«À ceux qui me demandent raison de mes voyages : je sais bien ce que je fuis, et non pas ce que je cherche.» – Montaigne
Raisonnement de saison: il fait froid en Europe donc je me casse au bled. Ne nous voilons pas la face: n’importe quelle personne qui dispose de moyens et du temps nécessaires n’hésite pas une seconde. Mais contrairement à ce que les médias veulent faire croire « les gars » ont multiplié les initiatives pour nous dissuader d’effectuer notre migration saisonnière. En voici quelques exemples.

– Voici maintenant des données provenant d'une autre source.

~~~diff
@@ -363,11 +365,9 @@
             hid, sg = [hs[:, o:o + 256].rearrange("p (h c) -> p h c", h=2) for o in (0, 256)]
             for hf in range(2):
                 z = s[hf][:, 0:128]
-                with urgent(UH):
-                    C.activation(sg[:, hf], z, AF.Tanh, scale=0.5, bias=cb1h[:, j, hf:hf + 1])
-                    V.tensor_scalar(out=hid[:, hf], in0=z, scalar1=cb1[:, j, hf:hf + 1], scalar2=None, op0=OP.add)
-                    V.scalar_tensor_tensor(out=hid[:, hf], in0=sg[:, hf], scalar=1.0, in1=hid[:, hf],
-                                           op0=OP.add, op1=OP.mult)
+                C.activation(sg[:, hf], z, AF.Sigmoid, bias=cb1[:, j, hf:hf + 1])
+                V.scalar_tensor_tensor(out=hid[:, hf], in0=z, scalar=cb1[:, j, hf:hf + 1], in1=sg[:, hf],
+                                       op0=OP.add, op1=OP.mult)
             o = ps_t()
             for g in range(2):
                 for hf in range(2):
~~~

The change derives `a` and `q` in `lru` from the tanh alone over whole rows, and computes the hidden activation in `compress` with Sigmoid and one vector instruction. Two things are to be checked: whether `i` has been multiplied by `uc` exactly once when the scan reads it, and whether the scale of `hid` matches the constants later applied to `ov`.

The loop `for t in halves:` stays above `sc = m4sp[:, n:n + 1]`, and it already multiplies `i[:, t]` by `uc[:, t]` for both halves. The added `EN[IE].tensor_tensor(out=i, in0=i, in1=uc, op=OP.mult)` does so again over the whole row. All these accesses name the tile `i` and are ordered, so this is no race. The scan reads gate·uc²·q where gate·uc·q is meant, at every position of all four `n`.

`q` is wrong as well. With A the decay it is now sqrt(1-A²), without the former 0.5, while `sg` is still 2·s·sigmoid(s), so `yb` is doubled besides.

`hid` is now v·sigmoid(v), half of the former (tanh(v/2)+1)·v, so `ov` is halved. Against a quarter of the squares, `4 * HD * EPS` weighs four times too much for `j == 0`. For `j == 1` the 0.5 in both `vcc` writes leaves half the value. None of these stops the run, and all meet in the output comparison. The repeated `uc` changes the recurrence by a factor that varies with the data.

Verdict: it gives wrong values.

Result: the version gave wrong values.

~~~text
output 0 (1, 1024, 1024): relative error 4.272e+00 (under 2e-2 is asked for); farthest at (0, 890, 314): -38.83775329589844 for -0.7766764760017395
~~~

Au premier rang je place les soldes. Les temps sont durs pour tout le monde mais personne n’ose le reconnaître ouvertement. C’est pour cette raison que l’on profite de cette période de rabais sur les prix pour se constituer une petit stock de « paraître » (ndla: j’ai entendu les « jeunes » appeler ça du « swag » ou « swagger« ). Mais voilà en général on achète des habits pour les porter tout de suite pas dans six mois. Hors les Soldes d’Hiver proposent des articles d’Été. Je veux bien les acheter mais pour les porter il faut aller plus au sud. Les moyens étant ce qu’ils sont il faut faire un choix: admirer ses habit d’été en Europe ou payer son billet et descendre habillé comme un plouc. Ceux et surtout celles qui ne sont pas prêts à assumer la seconde option: restez en Europe. Même le truc qui consistait à faire les soldes une année et rentrer au bled l’année suivante ne marche plus. Le monde est devenu mondial et les blédards savent en même temps que tout le monde ce qui est démodés. J’en ai fait la triste expérience lorsque ma nièce n’a pas voulu du téléphone à écran non tactile que je lui ai amené de l’étranger.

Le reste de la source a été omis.